Я вспомнил портрет. Это была большая написанная маслом картина, вставленная в широкую деревянную раму. Цвета не были насыщенными, краски немного поблекли. Там не было заднего фона, декораций, портрет занимал всю раму. На нем вполоборота была изображена женщина, выставившая вперед правое плечо. Она определенно была белой женщиной, не нужно было смотреть на ее платье с широким вырезом, чтобы понять это. Черты ее лица были заостренными, но рот — широким, а губы — полными; все вместе представляло собой любопытную смесь сдержанности и безрассудства. Волосы были убраны назад, они закрывали ее уши, исчезая сзади на холсте. Но это было сделано постепенно, объемно, и волосы не выглядели прилизанными.

Хотя она была написана слегка в профиль, художник сделал так, чтобы она смотрела прямо с холста. Его победой были ее глаза. Они были живыми и глядели на тебя со смущающей прямотой. Он смело написал их с намеком на глубину: линия и рядом возвышение. На шее, на цепочке, висел кулон с омом, религиозным символом.

Портрет, который я дважды мельком видел среди безделушек в гостиной Тафена, включая безвкусно нарисованного терракотового Иисуса и милые рождественские сцены, запомнился мне, потому что религиозным символом был не крест, а ом. Я подумал тогда, что это что-то вроде дешевой картинки, которые художники рисовали в 1960-70-х годах в Индии, чтобы распространять среди мелкого дворянства в постколониальных городках, — англизированные фигуры, которые должны олицетворять собой изящество и утонченность. Я думал, что знак был непростительным, грубым промахом художника.

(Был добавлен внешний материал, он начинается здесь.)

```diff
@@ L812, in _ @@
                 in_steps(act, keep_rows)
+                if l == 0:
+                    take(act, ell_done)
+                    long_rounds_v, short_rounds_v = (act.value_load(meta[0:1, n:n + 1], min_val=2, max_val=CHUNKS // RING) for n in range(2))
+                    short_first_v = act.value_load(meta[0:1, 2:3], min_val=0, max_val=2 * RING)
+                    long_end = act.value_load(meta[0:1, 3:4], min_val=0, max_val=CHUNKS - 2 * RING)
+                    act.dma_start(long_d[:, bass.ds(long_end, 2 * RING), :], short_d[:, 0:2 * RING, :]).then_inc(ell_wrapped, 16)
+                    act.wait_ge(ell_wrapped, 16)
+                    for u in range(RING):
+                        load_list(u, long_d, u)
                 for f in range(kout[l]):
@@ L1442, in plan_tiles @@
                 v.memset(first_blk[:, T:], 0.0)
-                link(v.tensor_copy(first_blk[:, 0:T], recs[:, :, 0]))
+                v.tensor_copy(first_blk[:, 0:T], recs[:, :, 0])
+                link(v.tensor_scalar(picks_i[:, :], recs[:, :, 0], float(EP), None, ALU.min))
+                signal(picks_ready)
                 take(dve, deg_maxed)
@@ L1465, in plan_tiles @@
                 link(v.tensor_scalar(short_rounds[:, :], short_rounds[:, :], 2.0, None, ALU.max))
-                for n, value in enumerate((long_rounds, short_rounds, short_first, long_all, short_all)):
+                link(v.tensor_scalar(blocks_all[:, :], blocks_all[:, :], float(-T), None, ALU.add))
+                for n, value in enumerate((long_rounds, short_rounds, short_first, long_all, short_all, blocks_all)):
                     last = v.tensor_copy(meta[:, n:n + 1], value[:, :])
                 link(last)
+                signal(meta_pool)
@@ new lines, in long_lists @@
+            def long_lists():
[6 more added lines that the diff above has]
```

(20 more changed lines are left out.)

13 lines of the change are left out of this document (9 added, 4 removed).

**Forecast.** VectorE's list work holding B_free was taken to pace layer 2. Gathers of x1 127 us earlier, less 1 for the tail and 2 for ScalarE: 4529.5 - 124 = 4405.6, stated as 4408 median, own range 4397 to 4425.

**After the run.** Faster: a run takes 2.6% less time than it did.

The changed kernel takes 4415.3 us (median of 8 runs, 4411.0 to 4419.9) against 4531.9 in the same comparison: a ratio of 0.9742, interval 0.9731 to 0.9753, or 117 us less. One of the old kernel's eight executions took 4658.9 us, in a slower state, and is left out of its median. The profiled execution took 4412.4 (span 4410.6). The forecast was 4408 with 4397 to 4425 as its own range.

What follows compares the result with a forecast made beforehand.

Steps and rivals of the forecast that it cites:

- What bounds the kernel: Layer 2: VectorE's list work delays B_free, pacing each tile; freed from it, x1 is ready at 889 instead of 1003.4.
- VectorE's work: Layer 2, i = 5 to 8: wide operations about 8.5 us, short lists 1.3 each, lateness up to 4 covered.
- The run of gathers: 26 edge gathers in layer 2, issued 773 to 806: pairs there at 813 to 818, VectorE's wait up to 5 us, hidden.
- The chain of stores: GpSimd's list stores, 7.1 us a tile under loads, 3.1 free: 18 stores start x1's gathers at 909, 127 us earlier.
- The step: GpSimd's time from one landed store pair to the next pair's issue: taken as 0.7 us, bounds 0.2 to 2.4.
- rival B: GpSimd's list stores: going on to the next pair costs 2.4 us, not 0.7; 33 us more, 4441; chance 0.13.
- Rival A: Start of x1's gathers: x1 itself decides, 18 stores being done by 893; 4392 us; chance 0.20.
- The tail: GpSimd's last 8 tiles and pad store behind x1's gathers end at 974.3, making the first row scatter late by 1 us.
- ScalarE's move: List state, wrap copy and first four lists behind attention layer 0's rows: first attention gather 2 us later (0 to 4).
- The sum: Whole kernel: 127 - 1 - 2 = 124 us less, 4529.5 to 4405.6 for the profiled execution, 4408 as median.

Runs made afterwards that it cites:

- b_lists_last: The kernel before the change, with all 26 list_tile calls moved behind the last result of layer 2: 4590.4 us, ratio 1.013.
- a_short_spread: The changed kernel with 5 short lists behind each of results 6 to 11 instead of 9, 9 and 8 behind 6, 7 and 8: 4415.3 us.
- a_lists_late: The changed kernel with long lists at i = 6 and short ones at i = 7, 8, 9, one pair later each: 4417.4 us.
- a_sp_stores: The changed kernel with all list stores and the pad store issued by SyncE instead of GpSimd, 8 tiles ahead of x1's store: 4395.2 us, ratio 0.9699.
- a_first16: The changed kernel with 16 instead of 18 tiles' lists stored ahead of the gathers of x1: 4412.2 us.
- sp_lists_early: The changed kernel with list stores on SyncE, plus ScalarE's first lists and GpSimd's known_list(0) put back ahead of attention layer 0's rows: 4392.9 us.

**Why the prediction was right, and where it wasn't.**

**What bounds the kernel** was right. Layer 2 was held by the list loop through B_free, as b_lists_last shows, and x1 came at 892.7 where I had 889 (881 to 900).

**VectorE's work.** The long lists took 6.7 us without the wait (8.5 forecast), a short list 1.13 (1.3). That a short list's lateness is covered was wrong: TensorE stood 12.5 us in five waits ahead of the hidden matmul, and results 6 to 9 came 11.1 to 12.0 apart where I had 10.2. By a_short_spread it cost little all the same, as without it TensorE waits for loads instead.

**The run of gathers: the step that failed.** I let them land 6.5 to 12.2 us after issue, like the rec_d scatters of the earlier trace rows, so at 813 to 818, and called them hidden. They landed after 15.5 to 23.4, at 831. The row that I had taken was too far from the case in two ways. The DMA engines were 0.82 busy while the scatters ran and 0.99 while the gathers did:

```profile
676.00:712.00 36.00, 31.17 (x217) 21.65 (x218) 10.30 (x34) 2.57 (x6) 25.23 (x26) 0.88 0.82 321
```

В комнате в темноте было очень тихо. Последние собаки отправились спать, и птица тоже сегодня ушла на покой. Если она и кричала, то я не услышал этого. Я лежал на спине с открытыми глазами, но не мог ничего видеть, даже толстые балки прямо надо мной. Моя голова была занята тем, что я прочитал, мой разум начал хитрить, связывая женщину на портрете со словами в книге в кожаном переплете. Я попытался отделить то, что я прочитал, от образа женщины, но не смог. И даже тогда, когда я смотрел невидящими глазами, женщина начала делать то, что описывала. Я закрыл глаза, натянул покрывало на голову, обнял Физз и зарылся лицом в ее волосы, но все еще видел ту женщину. Она смотрела прямо на меня.

Я тоже смотрел в ее глаза до тех пор, пока не заснул. А затем мне приснился реальный сон, не похожий ни на один, который я видел за много лет. Женщина на портрете скользнула в постель ко мне и делала со мной все те вещи, которые были описаны в дневниках. Ее широкий рот был мучительным, где бы он ни притрагивался ко мне; ее руки касались меня необычным образом. Она двигалась по моему телу. Меня касались руками, мною овладевали, пока я не застонал от удовольствия.